FromTheDeskOfJanissSignatureOkay, so it isn’t REALLY a vampire song, but it is on a vampire soundtrack, and the band who wrote and performed it aren’t vampires (I think). As I’ve ventured out into social media recently, I’ve noticed an obsession with vampire lore…FOUR. That’s how many times I’ve written the word “vampire” so far, FIVE if you include the title.

What’s my point? It’s about something called the Vampire Community, places where (I’m not making this up) real vampires communicate with each other online. And demonkin. And otherkin. And elementals. If you’re still reading this, you’re probably thinking, “People believe this stuff is real?” I’ve wondered myself, specifically why anyone would want to be known as a vampire or demon or anything other than human.

I don’t wear my own mask as tightly as I should; my resident readers know this. I share this with all of you because I am seeking my own understanding – dying before coming back and all. It’s something I remember vividly and (unfortunately) now from more than my own point of view (long story). Short version: I had plans, I saw someone in need, and I paid for that throwaway act of kindness for all of eternity. Would I have done the same thing knowing what I do now? Probably; too few people help when they should. Am I bitter? Hell yeah, and I blame the bastard who did this to me (you know who I’m talking about).

But back to the point: why would anyone WANT to be this? To be seen or thought of as a vampire?

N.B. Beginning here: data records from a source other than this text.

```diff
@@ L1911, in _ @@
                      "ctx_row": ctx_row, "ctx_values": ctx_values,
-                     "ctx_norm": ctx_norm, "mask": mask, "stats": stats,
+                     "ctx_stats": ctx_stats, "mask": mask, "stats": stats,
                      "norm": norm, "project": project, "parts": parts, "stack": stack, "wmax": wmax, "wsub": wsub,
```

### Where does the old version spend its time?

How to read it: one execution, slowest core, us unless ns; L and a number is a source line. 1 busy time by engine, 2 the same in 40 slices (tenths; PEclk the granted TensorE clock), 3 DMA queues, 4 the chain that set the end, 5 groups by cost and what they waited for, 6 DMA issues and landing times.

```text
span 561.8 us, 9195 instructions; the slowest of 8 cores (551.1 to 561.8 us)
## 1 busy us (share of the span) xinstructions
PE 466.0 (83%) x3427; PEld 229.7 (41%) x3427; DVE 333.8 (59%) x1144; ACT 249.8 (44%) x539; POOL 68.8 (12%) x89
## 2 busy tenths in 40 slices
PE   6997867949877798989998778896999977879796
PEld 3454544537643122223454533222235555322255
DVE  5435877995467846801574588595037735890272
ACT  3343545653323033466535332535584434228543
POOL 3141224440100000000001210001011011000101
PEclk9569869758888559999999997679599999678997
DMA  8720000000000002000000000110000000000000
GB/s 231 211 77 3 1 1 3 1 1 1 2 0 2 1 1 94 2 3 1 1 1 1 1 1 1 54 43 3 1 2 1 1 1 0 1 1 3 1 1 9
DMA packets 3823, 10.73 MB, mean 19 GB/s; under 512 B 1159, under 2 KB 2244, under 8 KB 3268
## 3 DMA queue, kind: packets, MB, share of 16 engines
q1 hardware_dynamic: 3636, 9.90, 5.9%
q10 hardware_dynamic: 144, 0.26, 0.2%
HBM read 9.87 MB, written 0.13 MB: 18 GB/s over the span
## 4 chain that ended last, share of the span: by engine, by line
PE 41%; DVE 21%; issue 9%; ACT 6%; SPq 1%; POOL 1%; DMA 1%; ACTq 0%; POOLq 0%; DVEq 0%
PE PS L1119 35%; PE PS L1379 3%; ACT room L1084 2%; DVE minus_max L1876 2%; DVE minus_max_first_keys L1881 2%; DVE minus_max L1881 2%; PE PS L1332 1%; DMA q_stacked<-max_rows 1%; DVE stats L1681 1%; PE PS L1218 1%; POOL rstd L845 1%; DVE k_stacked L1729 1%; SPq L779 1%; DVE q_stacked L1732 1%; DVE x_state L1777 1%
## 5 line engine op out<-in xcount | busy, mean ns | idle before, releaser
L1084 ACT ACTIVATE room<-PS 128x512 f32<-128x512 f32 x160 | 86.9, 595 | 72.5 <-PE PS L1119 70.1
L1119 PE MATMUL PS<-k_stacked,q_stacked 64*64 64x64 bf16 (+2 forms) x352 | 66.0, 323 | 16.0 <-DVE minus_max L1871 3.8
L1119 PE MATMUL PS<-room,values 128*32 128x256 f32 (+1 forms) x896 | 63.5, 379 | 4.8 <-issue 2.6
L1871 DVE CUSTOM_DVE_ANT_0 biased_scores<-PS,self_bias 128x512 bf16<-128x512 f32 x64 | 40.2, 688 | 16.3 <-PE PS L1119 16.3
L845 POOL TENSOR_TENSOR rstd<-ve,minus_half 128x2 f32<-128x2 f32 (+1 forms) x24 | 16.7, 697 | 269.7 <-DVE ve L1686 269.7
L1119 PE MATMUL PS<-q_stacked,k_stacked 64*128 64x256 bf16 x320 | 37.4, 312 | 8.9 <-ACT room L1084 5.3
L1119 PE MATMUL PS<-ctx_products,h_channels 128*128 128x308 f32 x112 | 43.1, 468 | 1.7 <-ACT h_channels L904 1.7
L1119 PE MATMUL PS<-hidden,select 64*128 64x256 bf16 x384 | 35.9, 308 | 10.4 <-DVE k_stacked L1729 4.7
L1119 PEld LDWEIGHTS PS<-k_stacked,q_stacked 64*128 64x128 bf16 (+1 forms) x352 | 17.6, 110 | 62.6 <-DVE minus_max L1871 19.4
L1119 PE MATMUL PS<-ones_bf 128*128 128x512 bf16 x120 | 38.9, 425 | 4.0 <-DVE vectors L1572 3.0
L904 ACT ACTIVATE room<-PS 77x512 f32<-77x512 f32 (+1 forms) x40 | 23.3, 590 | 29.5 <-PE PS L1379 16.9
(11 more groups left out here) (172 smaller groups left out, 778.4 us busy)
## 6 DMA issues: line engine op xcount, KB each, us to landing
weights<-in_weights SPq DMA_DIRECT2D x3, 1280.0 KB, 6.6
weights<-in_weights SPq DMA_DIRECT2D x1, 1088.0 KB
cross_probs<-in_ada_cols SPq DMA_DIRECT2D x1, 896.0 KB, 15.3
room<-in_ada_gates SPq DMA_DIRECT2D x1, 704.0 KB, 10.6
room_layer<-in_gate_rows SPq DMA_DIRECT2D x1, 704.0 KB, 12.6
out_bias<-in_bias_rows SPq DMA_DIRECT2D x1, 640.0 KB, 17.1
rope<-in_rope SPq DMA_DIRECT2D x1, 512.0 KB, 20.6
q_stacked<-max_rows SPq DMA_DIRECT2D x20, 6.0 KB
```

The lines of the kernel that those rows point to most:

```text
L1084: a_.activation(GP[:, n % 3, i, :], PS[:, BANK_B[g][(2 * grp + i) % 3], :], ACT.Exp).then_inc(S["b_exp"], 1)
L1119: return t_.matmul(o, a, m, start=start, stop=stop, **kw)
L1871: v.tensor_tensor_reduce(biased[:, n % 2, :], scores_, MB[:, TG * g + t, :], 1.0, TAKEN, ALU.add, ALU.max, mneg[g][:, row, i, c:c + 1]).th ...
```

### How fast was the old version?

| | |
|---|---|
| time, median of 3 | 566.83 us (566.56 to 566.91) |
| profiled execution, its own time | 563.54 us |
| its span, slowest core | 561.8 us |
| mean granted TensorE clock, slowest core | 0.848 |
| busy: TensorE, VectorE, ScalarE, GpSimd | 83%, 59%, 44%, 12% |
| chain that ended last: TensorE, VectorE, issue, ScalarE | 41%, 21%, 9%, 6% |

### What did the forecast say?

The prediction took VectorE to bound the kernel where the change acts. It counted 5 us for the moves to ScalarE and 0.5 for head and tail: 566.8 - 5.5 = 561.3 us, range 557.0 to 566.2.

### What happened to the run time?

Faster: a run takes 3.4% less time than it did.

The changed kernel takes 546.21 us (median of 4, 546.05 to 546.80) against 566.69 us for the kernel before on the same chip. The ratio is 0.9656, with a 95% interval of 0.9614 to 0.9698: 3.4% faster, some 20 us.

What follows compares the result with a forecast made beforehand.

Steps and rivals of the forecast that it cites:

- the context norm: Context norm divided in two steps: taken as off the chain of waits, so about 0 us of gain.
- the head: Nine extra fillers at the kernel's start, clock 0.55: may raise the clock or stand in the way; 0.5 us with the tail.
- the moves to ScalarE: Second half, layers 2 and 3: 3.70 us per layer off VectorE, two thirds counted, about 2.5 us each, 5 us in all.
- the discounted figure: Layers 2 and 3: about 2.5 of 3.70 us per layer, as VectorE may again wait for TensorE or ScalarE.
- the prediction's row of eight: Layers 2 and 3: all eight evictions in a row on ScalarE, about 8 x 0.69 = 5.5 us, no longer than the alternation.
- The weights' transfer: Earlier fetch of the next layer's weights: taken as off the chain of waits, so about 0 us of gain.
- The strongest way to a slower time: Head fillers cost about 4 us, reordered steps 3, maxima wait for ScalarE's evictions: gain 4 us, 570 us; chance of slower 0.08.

“You wouldn’t understand,” is the most common response I get, followed closely by, “You don’t know me.”

Let me try: you want attention, even if it’s negative.

I’m not judging. Not everyone gets to be the sports stars, the beautiful people, the cool kids, the musicians, or whoever you identify with. Sometimes we live vicariously through the lives of others; karaoke, anyone? Look at the entire music industry, or better yet “American Idol” (while you still can). Singing in the shower, singing in the car (even the lip-syncing cops are on You Tube singing Taylor Swift), or singing for your smart phone. Everyone wants to be on TV, right? Everyone wants to be wanted, accepted, and admired…to a certain degree.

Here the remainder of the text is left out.